KrishnaswamyLab / scprep

A collection of scripts and tools for loading, processing, and handling single cell data.
MIT License
72 stars 19 forks source link

Document sign change of EMD in `scprep.stats.differential_expression` #130

Closed CRISTIANJULIOCESAR closed 2 years ago

CRISTIANJULIOCESAR commented 2 years ago

@scottgigante-immunai

Hi i have this great heatmap using your function:

x=scprep.stats.differential_expression_by_cluster(EXP, cluster, measure='emd', direction='up', gene_names=None, n_jobs=-2) However, using EDM metric is a metric distances, I understand that it is a comparison of cluster by all clusters, but do not understand why there are positive and negative values on the heatmap because Earth distance mover of scypi is just a distances metric.

download2

For example i got something by cluster of ranked genes: {'0': emd rank MT-RNR2 5.668488 0 MT-ND4 5.305992 1 MT-CO2 4.492841 2 MT-CO1 4.006456 3 MT-CYB 3.903149 4 ... ... ... RP11-993B23.3 0.000000 23917 OTUD7A 0.000000 23918 DPY19L2 0.000000 23919 C10ORF67 0.000000 23920 RP13-228J13.6 0.000000 23921 ........ [23922 rows x 2 columns], '9': emd rank FTH1 2.317543 0 TFF1 1.485828 1 S100A9 1.229603 2 TPT1 1.152300 3 CSTB 1.137404 4 ... ... ... MT-CO1 -1.030647 23917 TUBA1B -1.052380 23918 MT-CO2 -1.165543 23919 MT-ND4 -1.378224 23920 MT-RNR2 -1.655259 23921

[23922 rows x 2 columns]}

Why do I have negative values? , other thing i do not understand the implication of the parameter "direction". Hope you can help me thank you.

For example if i apply just EDM it is not posible to get negative values of EDM

from scipy.stats import wasserstein_distance

c1 = exp_diff[exp_diff['clusters'] == "9"]['MT-ND4'] 
c2 = exp_diff[exp_diff['clusters'] == "0"]['MT-ND4'] 
wasserstein_distance(c1,c2)

""
or
""
from scipy.stats import wasserstein_distance

c1 = exp_diff[exp_diff['clusters'] == "1"]['MT-ND4'] 
c2 = exp_diff[exp_diff['clusters'] == "0"]['MT-ND4'].append(exp_diff[exp_diff['clusters'] == "2"]['MT-ND4']) 
wasserstein_distance(c1,c2)
scottgigante-immunai commented 2 years ago

Hi @CRISTIANJULIOCESAR , the EMD is multiplied by the sign of the difference to denote the overall direction of the shift.

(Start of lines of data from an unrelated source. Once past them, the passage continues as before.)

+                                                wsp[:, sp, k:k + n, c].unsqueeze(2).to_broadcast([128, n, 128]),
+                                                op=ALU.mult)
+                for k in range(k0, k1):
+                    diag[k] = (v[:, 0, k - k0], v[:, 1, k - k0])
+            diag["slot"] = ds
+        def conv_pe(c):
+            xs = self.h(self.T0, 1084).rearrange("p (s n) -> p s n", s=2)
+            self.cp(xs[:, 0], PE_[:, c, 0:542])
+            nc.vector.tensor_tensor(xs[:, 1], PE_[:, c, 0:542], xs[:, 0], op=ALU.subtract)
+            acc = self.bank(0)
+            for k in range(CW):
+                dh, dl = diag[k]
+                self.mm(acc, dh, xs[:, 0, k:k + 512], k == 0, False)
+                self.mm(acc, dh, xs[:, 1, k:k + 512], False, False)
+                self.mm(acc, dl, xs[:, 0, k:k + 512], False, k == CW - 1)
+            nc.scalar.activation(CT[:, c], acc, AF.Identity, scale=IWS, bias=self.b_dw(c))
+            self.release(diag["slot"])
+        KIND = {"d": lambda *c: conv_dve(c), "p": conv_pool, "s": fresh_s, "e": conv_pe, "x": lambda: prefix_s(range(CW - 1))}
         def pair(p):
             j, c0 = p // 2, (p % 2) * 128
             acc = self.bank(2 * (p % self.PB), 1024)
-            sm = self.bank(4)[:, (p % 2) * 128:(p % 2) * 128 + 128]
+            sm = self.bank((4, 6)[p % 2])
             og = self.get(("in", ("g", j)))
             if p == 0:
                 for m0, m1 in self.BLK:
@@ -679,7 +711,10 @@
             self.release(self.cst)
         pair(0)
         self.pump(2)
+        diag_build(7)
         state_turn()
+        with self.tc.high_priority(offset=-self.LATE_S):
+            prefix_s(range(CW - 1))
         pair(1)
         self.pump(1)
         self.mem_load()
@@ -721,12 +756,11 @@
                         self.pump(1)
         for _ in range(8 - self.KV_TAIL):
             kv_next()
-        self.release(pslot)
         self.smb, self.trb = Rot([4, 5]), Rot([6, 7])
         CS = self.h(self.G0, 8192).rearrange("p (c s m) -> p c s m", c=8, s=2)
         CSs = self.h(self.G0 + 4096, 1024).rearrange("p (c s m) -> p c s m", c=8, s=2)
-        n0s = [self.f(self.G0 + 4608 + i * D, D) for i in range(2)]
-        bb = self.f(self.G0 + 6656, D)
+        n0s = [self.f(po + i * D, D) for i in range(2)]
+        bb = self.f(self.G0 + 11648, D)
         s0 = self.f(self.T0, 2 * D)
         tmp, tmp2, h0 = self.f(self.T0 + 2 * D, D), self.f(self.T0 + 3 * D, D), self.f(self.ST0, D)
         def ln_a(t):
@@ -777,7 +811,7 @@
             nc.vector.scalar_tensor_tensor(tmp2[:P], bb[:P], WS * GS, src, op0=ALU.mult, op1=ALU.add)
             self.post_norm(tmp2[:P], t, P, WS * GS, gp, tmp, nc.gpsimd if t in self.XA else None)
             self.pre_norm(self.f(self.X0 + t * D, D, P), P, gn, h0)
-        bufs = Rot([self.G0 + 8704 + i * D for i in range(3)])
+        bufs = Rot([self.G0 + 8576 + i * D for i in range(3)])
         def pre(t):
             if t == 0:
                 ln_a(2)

If you want the genes ranked by the absolute value, you can use direction='both'.

CRISTIANJULIOCESAR commented 2 years ago

Thanks @scottgigante that solves my questions.

scottgigante commented 2 years ago

I'll leave this open until I document this properly. Thanks for reporting!